Riverview Golf Course, Inc. (“River-view” or “the corporation”), a Pennsylvania corporation incorporated in 1961, owns and operates the Riverview Golf Course. The golf course was built on a reclaimed strip mine along the Monongahela River in Elizabeth, Pennsylvania. The 18-hole course consists of approximately ISO acres and includes a clubhouse, driving range, practice green, and pole barn for the golf carts. The water for the golf course is pumped directly from the Monongahela River at no cost to the corporation.
Initially the corporation had four shareholders, including William B. Ford (“William”), husband of Plaintiff Margaret B. Ford (“Margaret”), and father of Plaintiff Margaret L. Ford (“Peggy”) and Defendant William K. Ford (“Bill”). At some point, three of the initial shareholders bought out the fourth, leaving William as the majority shareholder and President of the corporation.
In 1969, Bill began operating a golf cart business and a pro shop at the course as sole proprietorships. Both businesses were staffed by Riverview employees, who were paid by Riverview. Bill did not reimburse the corporation for either the employees’ time or the rental value of the space occupied by his businesses. During William’s tenure as President of the corporation, both Bill and Peggy worked at the golf course: Bill as a salaried employee, and Peggy periodically as an hourly employee.
In 1988, the other two shareholders sued William, seeking to dissolve the corporation. The case settled, with William lending $800,000 to the corporation so the corporation could buy out the other two shareholders. The corporation made regular payments to William on the notes, although it initially paid only interest. Bill contributed $150,000 to the buyout, and William gave Bill enough stock to make him the majority shareholder of Riverview, although William remained the President.
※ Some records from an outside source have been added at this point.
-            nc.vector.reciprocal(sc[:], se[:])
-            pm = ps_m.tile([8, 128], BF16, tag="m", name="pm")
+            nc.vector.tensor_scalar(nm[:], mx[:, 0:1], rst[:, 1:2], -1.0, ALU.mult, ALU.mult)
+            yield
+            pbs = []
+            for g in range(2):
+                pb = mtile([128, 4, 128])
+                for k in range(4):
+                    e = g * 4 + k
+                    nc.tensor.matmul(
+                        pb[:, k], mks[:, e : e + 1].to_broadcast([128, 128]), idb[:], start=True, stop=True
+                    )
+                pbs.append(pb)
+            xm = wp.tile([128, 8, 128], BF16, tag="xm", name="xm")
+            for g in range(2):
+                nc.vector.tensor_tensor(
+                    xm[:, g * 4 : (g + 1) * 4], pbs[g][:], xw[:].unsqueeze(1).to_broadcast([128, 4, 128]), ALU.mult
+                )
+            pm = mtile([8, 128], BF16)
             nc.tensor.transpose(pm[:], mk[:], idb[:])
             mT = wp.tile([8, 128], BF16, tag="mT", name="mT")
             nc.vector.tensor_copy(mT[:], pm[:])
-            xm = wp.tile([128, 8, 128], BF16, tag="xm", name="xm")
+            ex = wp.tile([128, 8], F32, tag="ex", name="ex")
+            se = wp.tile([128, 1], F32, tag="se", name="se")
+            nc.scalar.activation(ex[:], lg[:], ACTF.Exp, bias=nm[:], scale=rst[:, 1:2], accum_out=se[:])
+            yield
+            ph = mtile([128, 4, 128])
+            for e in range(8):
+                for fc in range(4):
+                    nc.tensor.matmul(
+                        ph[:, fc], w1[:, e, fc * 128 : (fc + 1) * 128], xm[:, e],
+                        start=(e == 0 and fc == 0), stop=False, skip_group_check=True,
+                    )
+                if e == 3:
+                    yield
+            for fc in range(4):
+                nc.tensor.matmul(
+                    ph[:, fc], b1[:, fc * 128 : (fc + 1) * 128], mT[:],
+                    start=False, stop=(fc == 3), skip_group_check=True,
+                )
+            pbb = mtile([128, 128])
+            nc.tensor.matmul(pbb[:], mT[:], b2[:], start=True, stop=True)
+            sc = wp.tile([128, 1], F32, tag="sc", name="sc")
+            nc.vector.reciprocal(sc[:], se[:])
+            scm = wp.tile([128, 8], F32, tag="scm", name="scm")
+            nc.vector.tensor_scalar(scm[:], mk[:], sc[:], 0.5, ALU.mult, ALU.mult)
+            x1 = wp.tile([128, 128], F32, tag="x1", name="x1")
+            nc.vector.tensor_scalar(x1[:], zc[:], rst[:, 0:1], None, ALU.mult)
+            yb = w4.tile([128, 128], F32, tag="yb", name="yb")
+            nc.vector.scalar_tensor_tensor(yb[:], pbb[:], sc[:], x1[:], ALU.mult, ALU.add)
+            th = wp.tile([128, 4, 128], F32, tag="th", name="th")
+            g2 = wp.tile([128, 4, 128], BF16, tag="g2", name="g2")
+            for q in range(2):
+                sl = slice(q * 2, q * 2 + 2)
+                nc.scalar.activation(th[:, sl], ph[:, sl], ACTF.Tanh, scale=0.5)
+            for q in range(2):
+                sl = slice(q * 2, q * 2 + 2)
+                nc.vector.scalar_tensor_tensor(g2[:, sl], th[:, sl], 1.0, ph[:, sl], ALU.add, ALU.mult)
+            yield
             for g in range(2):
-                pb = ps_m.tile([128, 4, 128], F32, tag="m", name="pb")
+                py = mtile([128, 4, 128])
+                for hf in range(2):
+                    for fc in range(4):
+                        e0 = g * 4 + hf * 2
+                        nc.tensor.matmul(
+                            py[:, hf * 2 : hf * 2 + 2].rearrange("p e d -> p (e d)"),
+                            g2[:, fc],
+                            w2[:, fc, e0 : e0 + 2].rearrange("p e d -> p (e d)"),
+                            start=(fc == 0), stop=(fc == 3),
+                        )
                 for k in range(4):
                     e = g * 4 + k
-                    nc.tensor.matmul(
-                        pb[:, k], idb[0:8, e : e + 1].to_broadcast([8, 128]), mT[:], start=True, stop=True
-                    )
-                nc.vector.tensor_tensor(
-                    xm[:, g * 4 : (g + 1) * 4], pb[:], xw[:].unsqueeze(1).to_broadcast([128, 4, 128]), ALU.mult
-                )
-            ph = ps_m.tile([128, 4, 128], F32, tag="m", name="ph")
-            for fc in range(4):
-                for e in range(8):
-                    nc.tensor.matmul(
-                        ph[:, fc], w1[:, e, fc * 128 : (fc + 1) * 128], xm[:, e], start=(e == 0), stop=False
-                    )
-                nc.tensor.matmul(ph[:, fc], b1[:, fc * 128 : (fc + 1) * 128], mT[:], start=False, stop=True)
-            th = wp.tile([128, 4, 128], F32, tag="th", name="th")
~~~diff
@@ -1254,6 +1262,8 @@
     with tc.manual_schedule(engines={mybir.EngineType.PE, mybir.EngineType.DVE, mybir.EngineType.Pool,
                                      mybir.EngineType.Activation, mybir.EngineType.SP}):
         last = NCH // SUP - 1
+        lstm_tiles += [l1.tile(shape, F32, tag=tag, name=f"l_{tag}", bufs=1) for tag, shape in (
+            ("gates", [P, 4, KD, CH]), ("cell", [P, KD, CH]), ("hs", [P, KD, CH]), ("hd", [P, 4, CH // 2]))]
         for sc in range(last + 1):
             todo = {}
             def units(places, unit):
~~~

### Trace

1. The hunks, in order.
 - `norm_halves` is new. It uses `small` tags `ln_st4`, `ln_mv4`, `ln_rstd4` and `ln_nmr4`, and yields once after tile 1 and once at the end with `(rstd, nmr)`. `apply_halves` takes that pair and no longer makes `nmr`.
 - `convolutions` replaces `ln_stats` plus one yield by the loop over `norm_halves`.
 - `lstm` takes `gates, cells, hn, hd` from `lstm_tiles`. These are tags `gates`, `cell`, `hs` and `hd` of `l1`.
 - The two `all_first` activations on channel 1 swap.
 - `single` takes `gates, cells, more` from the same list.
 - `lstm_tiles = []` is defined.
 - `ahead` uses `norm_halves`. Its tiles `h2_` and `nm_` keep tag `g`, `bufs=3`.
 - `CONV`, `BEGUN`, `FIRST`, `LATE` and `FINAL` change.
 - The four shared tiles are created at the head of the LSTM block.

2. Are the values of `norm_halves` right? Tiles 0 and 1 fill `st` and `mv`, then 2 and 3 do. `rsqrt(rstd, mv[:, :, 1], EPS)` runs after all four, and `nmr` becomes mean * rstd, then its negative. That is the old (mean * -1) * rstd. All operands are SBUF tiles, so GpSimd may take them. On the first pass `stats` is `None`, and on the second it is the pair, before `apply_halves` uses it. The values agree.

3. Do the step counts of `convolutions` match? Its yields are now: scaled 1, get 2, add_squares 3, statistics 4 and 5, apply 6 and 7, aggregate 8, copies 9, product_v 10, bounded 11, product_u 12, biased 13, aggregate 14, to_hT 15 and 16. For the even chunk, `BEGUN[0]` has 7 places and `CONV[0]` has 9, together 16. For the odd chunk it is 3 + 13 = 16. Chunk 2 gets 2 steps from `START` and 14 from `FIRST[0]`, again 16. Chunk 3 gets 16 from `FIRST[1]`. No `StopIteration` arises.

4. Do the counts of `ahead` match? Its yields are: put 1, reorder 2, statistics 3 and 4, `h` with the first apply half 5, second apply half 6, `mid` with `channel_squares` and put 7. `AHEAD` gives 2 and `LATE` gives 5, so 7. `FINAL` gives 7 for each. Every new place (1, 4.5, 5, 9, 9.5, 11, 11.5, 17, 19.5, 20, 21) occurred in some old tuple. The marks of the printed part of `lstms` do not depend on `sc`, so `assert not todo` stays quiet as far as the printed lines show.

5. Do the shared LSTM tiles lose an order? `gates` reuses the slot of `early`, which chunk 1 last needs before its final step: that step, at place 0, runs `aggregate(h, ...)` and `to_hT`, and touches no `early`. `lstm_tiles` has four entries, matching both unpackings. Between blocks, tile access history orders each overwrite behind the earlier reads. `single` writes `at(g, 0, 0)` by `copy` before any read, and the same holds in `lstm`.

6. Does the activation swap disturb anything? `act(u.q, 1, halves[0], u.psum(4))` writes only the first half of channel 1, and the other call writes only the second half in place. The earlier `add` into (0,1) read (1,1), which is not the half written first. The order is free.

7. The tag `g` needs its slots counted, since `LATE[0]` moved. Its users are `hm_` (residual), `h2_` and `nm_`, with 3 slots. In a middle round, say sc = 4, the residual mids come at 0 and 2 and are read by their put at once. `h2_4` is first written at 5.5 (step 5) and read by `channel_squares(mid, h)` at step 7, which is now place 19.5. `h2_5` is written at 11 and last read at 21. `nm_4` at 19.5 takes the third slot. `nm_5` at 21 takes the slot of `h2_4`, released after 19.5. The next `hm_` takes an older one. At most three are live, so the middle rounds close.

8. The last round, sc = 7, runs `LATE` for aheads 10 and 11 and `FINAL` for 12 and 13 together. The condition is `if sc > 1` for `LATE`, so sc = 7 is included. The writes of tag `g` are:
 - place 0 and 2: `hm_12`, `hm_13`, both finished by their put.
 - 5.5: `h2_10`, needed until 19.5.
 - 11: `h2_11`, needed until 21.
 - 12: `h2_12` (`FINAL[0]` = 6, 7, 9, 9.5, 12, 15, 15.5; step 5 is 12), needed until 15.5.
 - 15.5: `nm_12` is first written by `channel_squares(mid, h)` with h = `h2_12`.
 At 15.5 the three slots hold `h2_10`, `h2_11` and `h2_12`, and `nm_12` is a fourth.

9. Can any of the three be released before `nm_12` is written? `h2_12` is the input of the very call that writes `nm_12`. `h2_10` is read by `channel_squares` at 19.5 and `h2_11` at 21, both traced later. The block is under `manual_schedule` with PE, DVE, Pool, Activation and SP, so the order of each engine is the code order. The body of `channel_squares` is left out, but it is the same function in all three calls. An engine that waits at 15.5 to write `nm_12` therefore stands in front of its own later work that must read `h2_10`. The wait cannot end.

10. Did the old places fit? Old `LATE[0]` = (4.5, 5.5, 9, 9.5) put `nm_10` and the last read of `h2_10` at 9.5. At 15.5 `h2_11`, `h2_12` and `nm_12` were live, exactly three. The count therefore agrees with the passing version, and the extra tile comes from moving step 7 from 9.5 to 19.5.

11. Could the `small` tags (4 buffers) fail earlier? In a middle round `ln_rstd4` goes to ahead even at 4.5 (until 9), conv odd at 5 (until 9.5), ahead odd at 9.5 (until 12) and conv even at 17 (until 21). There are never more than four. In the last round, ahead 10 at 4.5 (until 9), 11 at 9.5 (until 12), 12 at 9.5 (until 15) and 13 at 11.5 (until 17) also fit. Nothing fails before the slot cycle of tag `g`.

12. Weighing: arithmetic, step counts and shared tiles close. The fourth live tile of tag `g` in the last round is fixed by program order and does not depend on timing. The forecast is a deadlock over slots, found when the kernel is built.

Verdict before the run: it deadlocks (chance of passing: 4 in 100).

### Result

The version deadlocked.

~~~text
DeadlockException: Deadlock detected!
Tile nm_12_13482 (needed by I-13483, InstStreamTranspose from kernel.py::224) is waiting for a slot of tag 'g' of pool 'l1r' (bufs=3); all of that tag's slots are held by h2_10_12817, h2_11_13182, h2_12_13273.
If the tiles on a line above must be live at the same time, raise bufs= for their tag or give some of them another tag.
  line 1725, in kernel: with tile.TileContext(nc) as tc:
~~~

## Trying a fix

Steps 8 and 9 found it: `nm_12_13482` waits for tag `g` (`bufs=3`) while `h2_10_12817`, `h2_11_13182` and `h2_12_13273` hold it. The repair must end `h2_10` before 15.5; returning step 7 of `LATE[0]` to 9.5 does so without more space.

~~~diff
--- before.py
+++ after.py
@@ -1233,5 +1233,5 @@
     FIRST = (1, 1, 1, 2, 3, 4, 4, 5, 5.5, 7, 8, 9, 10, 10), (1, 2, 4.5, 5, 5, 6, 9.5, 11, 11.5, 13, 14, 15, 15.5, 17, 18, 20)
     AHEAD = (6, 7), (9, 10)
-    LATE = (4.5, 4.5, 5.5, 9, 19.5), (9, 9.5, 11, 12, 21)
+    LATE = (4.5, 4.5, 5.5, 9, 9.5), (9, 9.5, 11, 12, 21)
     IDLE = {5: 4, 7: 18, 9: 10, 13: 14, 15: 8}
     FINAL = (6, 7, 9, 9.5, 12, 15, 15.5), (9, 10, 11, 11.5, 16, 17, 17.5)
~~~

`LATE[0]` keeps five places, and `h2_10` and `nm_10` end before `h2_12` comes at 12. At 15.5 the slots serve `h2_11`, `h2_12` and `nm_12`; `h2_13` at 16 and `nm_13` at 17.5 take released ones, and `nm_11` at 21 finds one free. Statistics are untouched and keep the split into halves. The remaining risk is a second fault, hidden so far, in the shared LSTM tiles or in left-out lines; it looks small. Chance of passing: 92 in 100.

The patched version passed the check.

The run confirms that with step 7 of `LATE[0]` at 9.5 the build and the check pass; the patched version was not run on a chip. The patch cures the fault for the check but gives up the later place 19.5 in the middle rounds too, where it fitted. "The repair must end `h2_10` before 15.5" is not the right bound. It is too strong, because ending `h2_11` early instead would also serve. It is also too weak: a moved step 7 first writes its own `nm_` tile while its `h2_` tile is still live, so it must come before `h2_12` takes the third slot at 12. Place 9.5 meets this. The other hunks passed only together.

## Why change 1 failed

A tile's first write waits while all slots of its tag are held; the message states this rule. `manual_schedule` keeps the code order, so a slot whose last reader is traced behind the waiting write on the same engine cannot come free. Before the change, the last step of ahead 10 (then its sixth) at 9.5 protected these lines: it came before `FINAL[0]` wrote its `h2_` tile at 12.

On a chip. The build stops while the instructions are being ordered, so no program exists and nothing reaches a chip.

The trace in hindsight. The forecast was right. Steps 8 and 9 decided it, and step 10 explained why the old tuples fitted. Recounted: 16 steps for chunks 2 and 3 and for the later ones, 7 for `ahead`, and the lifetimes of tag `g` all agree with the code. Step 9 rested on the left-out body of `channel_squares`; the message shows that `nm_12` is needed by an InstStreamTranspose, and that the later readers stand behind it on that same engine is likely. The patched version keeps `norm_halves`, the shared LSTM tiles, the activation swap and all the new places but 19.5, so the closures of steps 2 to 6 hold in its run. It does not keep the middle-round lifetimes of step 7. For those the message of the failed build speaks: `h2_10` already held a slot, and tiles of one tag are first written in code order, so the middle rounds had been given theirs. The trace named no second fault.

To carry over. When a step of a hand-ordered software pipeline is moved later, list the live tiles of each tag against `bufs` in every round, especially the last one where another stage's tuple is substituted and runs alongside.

In 1992, the corporation subdivided a 3/6 acre parcel of its property and sold it to Bill for $500 per acre. Bill built a house on this parcel. The grounds around the house were maintained by corporation employees. The house draws from the corporation’s water supply-
*898 When William died in 1995, Bill took over as President of Riverview.. Shortly thereafter, Bill fired Peggy. Bill hired his wife and son as salaried employees of the corporation, and both were elected to the corporation’s board of directors. Upon William’s death, Margaret inherited William’s stock, making her a minority shareholder of the corporation. Peggy was also a minority shareholder, her father having given her stock in the corporation at various times before his death.
Margaret and Peggy filed a suit in law and equity against Riverview in 1997, claiming Bill was using the corporation for his own benefit and not for the benefit of the minority shareholders or the corporation. The parties settled the case, executing a release dated July 19, 1998. Pursuant to the settlement, the corporation borrowed $200,000 to pay Margaret the balance of the notes to her as William’s beneficiary.
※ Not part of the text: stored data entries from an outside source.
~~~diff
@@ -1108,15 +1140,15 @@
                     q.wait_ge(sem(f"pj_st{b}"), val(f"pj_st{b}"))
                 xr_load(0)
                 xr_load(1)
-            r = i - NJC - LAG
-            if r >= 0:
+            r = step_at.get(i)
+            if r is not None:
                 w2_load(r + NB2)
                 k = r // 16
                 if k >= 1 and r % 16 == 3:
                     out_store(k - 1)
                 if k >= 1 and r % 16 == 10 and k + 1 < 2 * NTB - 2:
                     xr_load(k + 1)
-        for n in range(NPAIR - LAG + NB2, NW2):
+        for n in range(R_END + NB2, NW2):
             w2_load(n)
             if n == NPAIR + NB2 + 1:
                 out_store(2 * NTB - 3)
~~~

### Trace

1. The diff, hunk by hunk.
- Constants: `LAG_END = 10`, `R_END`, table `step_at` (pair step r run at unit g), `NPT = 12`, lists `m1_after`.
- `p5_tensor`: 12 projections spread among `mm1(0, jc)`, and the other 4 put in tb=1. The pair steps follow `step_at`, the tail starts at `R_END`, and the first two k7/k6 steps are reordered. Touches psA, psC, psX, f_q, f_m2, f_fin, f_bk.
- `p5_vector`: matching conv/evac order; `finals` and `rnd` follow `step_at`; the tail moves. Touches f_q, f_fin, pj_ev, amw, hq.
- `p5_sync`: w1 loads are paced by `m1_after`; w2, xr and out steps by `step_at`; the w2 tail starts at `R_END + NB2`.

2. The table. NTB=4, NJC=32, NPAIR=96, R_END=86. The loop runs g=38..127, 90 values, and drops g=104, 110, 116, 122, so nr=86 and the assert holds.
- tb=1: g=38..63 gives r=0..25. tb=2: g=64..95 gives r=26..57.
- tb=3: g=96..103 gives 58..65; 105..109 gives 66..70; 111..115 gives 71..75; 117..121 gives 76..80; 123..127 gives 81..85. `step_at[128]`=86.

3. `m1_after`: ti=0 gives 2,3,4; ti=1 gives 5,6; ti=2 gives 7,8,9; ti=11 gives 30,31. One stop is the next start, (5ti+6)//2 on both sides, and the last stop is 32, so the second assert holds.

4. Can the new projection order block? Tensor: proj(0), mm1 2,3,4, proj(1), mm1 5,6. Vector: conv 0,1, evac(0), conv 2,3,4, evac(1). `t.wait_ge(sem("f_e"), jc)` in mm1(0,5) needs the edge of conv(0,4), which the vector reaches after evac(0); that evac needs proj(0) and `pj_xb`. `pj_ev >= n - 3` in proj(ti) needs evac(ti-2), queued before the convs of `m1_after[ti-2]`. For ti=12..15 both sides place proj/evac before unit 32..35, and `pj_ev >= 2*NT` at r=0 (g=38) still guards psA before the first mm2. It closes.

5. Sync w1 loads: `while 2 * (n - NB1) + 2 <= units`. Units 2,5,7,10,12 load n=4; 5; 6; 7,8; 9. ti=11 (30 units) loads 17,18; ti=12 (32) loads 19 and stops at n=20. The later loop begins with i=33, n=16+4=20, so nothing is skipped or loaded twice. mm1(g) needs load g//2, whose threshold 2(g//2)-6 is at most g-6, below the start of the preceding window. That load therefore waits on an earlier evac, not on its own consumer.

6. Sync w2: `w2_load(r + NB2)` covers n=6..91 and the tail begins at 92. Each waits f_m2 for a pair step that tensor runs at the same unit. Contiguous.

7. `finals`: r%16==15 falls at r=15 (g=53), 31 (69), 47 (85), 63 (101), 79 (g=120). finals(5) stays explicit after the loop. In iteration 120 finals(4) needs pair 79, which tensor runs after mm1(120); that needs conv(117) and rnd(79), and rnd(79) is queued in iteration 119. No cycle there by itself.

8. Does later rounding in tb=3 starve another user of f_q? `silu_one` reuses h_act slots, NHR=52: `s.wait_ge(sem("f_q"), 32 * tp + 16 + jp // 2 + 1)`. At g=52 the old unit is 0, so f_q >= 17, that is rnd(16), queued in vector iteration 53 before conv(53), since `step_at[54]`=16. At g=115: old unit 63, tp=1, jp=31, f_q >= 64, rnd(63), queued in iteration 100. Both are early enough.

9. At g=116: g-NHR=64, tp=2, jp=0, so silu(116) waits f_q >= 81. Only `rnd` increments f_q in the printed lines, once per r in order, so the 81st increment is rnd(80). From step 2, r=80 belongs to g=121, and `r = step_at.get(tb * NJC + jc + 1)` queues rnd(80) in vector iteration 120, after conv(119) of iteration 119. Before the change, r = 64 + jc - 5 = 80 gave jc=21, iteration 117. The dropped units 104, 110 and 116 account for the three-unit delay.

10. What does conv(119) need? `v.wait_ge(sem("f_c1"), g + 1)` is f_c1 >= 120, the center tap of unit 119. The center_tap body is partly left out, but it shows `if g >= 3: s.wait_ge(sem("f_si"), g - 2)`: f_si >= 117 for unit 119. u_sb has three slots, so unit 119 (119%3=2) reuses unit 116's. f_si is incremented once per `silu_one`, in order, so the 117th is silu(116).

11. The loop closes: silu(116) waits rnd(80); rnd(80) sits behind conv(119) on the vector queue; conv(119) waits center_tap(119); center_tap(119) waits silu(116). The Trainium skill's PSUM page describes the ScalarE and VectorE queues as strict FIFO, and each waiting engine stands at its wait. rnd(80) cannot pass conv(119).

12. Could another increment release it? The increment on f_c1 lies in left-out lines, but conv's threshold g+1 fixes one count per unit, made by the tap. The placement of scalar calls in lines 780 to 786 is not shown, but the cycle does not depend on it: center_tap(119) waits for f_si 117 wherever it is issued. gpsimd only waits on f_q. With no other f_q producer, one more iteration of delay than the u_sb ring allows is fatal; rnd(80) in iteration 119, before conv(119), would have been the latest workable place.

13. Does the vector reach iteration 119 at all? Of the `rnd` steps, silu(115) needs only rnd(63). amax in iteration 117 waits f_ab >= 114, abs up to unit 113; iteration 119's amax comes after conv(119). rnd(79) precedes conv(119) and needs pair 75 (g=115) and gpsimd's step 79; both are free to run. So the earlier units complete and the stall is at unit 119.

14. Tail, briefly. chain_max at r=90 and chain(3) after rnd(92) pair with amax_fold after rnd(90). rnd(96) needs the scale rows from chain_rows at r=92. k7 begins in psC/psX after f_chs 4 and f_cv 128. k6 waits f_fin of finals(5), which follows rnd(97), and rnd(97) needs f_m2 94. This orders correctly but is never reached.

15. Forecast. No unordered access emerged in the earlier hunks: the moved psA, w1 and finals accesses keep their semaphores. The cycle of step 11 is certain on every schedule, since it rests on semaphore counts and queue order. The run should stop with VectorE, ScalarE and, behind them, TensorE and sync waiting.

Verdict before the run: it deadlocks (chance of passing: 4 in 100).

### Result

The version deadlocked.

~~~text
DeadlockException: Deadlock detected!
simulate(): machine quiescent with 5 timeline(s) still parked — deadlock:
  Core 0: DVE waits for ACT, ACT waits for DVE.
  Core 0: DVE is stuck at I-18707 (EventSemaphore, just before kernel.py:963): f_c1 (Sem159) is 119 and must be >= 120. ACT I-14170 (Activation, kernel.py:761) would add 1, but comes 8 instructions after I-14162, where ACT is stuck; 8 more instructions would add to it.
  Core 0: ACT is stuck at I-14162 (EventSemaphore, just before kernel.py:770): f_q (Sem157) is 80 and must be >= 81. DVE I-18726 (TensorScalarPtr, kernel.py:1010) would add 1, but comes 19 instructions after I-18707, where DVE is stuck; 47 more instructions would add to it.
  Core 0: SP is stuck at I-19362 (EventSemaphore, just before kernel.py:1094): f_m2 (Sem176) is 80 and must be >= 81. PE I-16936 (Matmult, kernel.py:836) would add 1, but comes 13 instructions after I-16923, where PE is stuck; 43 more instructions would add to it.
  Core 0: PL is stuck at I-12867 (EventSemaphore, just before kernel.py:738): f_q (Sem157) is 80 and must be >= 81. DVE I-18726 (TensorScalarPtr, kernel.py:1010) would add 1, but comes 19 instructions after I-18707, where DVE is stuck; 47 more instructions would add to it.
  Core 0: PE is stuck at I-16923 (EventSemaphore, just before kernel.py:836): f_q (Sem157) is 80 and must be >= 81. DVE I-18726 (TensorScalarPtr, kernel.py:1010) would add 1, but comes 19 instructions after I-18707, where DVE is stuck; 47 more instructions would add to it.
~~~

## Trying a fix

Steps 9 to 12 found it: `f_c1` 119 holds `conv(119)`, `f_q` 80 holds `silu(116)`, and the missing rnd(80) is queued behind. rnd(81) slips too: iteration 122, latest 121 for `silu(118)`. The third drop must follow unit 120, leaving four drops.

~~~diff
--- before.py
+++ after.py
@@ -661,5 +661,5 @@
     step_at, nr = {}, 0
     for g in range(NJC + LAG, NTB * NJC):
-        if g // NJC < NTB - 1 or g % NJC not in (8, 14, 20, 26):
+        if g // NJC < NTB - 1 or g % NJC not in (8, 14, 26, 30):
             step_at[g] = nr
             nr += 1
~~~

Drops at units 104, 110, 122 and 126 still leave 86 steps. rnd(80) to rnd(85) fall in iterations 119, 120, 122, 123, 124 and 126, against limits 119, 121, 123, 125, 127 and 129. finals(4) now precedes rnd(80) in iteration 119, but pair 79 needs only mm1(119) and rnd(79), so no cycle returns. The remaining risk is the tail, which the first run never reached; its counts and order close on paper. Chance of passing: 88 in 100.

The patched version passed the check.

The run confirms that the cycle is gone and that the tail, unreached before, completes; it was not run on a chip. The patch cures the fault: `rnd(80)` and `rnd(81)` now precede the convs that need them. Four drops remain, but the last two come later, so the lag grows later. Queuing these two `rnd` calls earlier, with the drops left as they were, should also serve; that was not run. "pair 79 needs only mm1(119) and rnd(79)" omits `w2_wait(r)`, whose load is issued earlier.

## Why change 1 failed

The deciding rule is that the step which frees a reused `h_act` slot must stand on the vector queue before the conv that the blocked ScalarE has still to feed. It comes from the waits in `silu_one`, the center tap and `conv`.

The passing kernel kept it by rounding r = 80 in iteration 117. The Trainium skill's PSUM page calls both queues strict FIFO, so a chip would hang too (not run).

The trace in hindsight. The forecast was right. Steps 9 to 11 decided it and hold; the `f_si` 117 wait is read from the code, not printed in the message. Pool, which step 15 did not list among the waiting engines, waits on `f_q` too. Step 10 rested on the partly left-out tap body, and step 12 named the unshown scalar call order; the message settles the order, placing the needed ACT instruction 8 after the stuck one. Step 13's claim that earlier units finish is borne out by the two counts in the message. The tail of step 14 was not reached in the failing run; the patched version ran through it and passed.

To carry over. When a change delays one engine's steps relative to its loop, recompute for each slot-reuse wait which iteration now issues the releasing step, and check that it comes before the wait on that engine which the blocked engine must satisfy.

Bill continued to own and operate the pro shop and cart business separately, but began paying Riverview $13,655 each year for the use of its assets, including: (1) $5.50 per hour for 500 hours per year for the use of corporation employees; (2) $7.00 per square foot per year for 1000 square feet of pro shop space; (3) $3.00 per square foot per year for 1,200 square feet of cart barn space; (4) $30.00 per month for grass cutting; and (5) $20.00 per month for water.
In 2002, Bill lent approximately $400,000 to the corporation: $200,000 for improvements to the clubhouse and course, and $200,000 for repayment of the bank note taken to pay Margaret for the 1998 settlement. These debts to Bill are the only debts of the corporation.
Believing that they continued to be treated unfairly, Margaret and Peggy in 1999 again filed a complaint against Bill and Riverview in equity and at law. They claimed that Bill continued to manage the corporation for his own benefit while oppressing the minority shareholders, and asked this court to appoint a custodian. Prior to trial, Margaret gave her shares in Riverview to Peggy and Evan Ford, the brother of Bill and Peggy. At the time of trial, the 100 shares were held as follows: Bill held 37 shares; Peggy, 17 shares; Evan, 9 shares; Jason Ford, Bill’s son, 4 shares; and 33 shares were held by the corporation as treasury stock.
A nonjury trial was held before this court on April 15 and 16, 2003. Upon consideration of the evidence offered at trial, this court made findings of fact and conclusions of law, stating in essence that Bill had financially benefited himself, his wife, and his son to the detriment of the minority shareholders of the corporation. This court found Bill’s conduct “oppressive” under 15 Pa.C.S.A. § 1767(a)(2), warranting the appointment of a custodian. No decree nisi was entered at that time in order to allow the parties to attempt to resolve their differences by conciliation. When no settlement was reached, the decree nisi was entered, a custodian was appointed, and the Defendants filed post-trial motions. This court denied Defendants’ post-trial motions and entered the decree nisi as a final decree. Defendants appealed.

Trial Court Opinion, 8/23/04, at 1-4 (footnote omitted). 1

¶ 3 Appellants raise six issues on appeal:
*899 1. Whether the court erred as a matter of law and committed abuse of discretion by finding oppressive conduct pursuant to 15 Pa.C.S.A. § 1767(a)(2)?
2. Whether the court committed error of law and abuse of discretion in the appointment of a custodian?
3. Whether the court committed abuse of discretion in making a corporation pay for the custodian?
4. Whether the court erred as a matter of law and committed abuse of discretion to appoint a custodian to investigate matters outside the law of the case?
5. Whether it is a violation of due process rights to appoint a custodian under the circumstances?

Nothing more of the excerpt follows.